Where do our customers get the money for our products? Mostly through home equity. Even when it’s not the source of the actual funds, that sense of wealth we get from the margin between what we owe and what we’re pretty sure we can get for our house is what makes us comfortable with a big recreational water purchase, whether it’s a pool or a spa.

So I’m constantly looking at housing prices, housing starts and mortgage rates for a clue as to where the pool and spa industry is headed.

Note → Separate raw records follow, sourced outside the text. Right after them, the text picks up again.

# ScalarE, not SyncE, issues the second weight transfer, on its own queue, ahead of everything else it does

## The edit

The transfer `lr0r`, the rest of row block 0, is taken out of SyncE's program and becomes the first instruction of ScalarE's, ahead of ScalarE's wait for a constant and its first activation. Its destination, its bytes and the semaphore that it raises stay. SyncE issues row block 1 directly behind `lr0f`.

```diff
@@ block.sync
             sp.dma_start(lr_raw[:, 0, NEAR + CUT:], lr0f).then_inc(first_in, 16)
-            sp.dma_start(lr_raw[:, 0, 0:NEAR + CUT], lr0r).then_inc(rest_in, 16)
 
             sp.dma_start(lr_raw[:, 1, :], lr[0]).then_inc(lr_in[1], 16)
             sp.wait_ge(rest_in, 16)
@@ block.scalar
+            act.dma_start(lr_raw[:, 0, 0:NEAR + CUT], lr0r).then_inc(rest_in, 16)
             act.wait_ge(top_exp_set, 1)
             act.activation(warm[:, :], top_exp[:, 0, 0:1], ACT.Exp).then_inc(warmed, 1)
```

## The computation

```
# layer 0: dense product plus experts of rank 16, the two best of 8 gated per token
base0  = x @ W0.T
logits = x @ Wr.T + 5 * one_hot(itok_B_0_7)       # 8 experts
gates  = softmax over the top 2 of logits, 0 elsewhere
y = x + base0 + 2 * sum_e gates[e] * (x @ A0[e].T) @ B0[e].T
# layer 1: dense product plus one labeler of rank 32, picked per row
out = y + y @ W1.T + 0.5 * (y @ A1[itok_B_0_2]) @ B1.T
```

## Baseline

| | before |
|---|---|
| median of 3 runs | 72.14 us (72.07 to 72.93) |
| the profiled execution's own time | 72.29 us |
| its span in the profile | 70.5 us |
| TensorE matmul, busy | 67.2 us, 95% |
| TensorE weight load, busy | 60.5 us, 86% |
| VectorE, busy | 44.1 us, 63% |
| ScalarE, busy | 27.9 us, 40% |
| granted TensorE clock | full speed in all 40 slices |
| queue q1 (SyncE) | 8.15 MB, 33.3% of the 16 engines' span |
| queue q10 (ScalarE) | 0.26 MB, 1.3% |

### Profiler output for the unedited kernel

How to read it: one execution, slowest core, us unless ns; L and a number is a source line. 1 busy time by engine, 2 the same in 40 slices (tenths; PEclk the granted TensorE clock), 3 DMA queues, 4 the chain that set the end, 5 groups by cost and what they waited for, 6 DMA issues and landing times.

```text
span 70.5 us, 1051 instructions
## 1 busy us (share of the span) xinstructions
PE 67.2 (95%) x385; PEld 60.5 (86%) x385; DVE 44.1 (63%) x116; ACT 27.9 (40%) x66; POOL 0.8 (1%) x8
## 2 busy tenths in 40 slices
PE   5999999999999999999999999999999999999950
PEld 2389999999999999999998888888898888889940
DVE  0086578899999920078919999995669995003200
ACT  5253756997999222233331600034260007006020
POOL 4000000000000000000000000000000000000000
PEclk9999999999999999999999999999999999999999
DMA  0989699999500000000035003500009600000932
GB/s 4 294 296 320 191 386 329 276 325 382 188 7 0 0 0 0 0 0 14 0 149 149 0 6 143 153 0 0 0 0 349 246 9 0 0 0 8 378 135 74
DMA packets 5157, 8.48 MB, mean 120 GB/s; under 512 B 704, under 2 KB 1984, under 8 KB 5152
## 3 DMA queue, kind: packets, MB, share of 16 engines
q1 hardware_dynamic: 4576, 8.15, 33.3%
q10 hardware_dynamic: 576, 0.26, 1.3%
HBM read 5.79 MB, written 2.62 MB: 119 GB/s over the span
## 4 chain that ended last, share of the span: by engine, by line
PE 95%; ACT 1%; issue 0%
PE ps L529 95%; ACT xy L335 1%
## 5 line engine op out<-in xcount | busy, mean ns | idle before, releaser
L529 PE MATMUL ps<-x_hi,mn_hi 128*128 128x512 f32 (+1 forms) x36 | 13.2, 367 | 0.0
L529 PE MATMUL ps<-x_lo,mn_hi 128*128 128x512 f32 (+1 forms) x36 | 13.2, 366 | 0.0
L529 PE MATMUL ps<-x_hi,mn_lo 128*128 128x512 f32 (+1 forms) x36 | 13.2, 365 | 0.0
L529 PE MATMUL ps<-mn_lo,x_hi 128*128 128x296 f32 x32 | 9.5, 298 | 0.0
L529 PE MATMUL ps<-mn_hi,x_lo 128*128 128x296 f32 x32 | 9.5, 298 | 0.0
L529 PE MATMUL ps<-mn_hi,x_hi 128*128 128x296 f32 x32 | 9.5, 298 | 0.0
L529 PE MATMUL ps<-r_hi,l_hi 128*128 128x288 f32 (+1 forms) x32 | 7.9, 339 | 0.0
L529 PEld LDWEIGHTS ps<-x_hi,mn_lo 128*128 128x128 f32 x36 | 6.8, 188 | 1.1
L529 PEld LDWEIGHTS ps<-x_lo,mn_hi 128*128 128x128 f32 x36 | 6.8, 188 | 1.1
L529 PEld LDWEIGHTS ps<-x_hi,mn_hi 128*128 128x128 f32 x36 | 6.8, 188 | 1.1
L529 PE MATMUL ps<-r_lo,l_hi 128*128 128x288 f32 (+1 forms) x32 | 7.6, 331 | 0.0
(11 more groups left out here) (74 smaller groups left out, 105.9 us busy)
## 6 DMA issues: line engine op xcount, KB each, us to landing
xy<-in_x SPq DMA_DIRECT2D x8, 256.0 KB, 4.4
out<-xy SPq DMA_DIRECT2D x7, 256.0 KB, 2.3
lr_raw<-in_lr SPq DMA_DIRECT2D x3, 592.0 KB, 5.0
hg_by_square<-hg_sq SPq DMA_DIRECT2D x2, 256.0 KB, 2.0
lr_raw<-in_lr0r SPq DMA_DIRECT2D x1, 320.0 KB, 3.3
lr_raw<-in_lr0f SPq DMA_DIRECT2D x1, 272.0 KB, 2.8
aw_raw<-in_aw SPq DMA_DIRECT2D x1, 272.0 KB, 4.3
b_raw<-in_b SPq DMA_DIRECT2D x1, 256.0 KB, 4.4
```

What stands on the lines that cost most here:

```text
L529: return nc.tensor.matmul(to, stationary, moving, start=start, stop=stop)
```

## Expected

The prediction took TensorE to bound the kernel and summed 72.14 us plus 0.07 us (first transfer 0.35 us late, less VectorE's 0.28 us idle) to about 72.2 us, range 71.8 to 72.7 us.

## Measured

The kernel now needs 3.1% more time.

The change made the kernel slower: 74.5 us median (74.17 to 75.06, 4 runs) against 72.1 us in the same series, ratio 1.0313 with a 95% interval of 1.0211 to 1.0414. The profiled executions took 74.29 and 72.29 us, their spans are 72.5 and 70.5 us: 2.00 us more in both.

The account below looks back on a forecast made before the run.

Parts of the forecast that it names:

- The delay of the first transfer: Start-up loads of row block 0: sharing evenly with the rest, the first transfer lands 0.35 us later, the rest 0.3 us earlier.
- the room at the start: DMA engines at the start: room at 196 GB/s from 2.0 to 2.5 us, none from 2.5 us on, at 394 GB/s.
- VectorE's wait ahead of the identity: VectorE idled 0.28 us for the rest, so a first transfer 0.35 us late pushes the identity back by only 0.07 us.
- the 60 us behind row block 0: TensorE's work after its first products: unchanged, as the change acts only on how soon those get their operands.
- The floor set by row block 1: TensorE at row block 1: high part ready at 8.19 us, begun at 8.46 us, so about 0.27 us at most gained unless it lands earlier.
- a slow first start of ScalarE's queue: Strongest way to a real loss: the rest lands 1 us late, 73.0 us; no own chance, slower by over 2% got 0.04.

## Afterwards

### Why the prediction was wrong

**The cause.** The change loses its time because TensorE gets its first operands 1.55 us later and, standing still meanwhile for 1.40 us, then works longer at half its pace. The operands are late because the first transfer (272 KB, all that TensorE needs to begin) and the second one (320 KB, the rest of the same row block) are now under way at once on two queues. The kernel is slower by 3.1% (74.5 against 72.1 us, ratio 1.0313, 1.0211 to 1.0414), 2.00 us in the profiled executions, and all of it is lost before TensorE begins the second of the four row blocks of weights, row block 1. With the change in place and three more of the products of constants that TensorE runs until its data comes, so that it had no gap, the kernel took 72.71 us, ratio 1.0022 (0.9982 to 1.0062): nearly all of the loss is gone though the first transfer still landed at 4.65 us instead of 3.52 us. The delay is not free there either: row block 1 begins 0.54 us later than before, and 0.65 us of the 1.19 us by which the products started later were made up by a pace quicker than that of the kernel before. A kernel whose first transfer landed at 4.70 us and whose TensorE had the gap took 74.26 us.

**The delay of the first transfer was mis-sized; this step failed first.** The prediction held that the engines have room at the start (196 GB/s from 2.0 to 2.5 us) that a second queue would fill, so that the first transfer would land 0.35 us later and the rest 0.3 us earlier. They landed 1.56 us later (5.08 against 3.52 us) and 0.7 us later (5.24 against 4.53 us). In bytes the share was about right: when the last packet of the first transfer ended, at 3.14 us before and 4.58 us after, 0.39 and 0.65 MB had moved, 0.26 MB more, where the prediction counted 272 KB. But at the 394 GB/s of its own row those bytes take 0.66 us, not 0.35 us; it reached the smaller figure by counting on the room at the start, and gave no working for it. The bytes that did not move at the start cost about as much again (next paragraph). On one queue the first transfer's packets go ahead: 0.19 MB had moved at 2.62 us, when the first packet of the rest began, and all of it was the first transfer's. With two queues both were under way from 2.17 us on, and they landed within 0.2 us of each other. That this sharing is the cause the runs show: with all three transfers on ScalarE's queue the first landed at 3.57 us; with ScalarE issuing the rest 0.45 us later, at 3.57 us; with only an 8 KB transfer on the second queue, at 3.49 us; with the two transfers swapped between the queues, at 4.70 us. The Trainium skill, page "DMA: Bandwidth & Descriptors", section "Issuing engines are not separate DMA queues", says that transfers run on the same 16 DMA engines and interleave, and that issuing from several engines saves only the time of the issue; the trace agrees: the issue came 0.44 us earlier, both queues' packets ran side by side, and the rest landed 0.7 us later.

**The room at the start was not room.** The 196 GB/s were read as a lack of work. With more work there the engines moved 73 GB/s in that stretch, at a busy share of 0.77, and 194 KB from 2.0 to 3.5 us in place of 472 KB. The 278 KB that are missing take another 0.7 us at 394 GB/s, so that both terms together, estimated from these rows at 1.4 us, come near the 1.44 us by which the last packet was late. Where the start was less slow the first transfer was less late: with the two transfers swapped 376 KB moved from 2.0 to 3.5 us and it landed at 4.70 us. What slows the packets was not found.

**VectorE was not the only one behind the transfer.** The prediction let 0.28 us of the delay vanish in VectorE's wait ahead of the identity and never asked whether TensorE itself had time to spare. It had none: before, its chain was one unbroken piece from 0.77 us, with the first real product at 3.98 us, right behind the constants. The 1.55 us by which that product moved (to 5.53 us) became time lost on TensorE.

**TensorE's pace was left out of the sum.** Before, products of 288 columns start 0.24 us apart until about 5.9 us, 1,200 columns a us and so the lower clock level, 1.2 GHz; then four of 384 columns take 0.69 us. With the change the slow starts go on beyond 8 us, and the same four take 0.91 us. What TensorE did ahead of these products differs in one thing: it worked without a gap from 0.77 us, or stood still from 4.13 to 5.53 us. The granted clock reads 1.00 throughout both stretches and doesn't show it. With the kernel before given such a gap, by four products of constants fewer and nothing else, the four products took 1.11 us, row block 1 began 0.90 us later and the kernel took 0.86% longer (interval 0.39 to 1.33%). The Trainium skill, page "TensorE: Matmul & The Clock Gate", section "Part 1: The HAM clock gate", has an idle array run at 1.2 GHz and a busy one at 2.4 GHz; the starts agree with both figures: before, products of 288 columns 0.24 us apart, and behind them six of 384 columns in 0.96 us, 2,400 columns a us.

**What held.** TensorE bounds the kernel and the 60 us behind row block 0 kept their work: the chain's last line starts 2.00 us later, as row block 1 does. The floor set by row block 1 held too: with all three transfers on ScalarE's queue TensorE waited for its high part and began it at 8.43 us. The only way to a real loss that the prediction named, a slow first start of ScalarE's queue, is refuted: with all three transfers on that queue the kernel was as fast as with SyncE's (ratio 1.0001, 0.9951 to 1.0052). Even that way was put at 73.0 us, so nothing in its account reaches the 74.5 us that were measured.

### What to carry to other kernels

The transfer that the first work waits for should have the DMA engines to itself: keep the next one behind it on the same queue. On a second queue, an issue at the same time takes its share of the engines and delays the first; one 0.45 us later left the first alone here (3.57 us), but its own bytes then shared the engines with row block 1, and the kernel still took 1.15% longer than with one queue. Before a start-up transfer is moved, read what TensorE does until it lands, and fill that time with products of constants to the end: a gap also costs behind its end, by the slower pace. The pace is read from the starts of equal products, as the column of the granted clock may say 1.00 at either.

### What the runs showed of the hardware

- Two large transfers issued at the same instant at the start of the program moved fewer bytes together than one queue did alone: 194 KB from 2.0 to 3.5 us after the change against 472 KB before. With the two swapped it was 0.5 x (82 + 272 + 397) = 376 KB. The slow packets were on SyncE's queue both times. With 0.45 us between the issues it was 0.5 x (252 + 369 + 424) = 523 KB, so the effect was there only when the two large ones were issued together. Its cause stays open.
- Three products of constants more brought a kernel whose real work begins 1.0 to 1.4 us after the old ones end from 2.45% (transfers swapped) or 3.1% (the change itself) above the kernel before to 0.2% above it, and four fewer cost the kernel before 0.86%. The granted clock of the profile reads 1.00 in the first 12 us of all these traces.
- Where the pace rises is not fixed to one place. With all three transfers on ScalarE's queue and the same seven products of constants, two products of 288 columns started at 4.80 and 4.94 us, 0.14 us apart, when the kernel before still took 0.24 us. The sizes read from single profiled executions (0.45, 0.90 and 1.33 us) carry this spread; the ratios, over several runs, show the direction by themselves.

This past year offered good and bad news. As a general statement, housing prices nationally recovered some lost ground, but that’s a broad pronouncement encompassing areas that roared past 2007 levels and others where prices hardly moved at all or even fell. Often, these wildly disparate recovery zones were packed side-by-side in the same metropolis. In short, the housing recovery has been uneven, and based on the three traditional drivers of home sales (they all start with an “L”).

Still, if left alone to heal, home valuations should continue to recoup their losses (and help us with pool and spa sales), perhaps even building on 2007’s highs. The big worry now is rising interest rates. This morning when I checked the Bank of America website, 30-year loans were offered at 4.5 percent.

That’s up from 3.5 percent in the spring of 2013, and potential buyers seemed to notice the bump. Sales of existing single-family homes slipped a little bit every month from July to the end of 2013, as did their median price, according to the National Association of Realtors. They were weighed down by a surge in borrowing costs.

That trade group’s chief economist, Lawrence Yun, expects the 30-year rate to hit 5.5 percent by the end of 2014. My hope is the effect on our industry will be more than offset by better employment numbers and all the consequences of an expanding economy.